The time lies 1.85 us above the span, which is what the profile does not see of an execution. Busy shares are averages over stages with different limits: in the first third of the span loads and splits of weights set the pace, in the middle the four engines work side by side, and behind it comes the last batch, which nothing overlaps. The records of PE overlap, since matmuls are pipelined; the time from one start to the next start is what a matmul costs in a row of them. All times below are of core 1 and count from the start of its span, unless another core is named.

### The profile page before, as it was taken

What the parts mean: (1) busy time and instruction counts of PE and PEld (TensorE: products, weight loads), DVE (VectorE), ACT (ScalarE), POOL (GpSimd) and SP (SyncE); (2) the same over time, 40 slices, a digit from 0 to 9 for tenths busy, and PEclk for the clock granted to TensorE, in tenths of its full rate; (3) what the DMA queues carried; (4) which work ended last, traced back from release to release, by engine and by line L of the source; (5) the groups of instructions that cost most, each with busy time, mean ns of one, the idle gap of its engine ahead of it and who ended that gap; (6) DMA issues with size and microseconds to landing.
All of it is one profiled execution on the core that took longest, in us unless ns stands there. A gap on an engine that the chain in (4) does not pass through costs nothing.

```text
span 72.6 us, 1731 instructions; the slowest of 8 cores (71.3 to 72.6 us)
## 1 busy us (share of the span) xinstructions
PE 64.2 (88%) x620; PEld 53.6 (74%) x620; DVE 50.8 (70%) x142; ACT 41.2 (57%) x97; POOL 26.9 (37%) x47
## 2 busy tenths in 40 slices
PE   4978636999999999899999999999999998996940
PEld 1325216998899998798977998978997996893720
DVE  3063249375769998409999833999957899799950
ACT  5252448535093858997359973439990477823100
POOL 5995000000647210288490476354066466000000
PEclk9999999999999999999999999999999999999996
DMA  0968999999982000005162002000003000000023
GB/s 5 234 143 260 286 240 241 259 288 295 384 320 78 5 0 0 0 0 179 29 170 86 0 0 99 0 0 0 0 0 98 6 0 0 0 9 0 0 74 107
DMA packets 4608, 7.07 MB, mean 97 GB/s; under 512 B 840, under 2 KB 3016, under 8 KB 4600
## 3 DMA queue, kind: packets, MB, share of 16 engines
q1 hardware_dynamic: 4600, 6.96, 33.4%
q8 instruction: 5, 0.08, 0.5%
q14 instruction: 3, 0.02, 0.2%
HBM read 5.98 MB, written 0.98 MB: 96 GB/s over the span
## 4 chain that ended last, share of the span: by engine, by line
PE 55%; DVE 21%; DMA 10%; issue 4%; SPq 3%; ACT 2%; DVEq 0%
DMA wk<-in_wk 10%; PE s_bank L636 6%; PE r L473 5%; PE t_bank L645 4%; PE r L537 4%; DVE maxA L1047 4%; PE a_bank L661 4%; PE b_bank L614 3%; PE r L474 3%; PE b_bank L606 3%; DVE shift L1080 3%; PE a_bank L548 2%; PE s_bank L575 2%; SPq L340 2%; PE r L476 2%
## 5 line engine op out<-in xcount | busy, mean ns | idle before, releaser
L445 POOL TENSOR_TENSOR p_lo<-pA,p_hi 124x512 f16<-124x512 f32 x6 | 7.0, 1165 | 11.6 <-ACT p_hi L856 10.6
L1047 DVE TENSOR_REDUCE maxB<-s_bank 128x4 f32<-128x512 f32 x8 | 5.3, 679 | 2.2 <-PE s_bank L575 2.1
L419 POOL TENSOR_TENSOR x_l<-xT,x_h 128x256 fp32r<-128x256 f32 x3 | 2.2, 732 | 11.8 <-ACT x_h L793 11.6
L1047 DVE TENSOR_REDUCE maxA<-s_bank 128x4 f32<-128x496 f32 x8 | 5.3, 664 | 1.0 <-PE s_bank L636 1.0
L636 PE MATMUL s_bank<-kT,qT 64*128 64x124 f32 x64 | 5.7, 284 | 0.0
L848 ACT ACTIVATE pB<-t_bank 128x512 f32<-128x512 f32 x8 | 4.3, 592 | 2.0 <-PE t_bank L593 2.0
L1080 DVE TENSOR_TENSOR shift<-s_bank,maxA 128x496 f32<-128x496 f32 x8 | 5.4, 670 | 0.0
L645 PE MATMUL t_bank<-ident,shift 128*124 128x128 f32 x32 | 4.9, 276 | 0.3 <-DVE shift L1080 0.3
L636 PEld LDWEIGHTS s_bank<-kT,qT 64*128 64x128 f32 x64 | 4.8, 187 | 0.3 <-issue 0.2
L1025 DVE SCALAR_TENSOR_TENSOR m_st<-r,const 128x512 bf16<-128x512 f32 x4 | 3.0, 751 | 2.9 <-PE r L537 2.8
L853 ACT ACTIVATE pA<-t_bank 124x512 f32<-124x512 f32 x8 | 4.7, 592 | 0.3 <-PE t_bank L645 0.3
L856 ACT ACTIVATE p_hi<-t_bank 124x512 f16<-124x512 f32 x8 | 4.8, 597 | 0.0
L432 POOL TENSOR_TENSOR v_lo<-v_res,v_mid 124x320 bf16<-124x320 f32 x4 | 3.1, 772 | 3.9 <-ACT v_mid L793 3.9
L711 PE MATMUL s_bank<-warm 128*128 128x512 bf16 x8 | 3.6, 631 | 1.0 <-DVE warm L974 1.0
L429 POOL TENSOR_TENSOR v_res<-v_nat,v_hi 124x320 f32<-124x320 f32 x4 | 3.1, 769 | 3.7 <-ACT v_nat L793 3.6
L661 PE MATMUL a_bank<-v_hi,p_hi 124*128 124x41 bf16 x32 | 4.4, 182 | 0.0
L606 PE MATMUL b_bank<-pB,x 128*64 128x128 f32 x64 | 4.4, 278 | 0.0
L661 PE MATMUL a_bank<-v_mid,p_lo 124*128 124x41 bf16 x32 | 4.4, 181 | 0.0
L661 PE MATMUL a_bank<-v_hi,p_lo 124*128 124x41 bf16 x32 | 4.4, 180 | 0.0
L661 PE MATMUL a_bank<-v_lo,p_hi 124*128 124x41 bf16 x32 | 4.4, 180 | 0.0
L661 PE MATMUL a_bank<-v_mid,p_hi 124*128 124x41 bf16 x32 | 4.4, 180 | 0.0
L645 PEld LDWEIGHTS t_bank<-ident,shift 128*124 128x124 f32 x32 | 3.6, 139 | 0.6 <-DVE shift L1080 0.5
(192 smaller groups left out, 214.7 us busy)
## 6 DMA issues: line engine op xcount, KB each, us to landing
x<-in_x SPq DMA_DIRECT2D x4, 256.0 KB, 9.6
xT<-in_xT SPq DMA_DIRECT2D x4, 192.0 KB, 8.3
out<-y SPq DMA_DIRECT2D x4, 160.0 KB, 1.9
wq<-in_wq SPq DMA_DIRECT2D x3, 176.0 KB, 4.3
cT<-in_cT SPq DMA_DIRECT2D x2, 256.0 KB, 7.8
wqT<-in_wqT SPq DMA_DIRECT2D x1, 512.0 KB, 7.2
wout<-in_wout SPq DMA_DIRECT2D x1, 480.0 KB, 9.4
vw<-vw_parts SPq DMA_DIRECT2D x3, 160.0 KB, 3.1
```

● ● ●

WORK INSTRUCTIONS :: Please return all lines from the records that hold the word "LDWEIGHTS".

SOLUTION BELOW ::
L636 PEld LDWEIGHTS s_bank<-kT,qT 64*128 64x128 f32 x64 | 4.8, 187 | 0.3 <-issue 0.2
L645 PEld LDWEIGHTS t_bank<-ident,shift 128*124 128x124 f32 x32 | 3.6, 139 | 0.6 <-DVE shift L1080 0.5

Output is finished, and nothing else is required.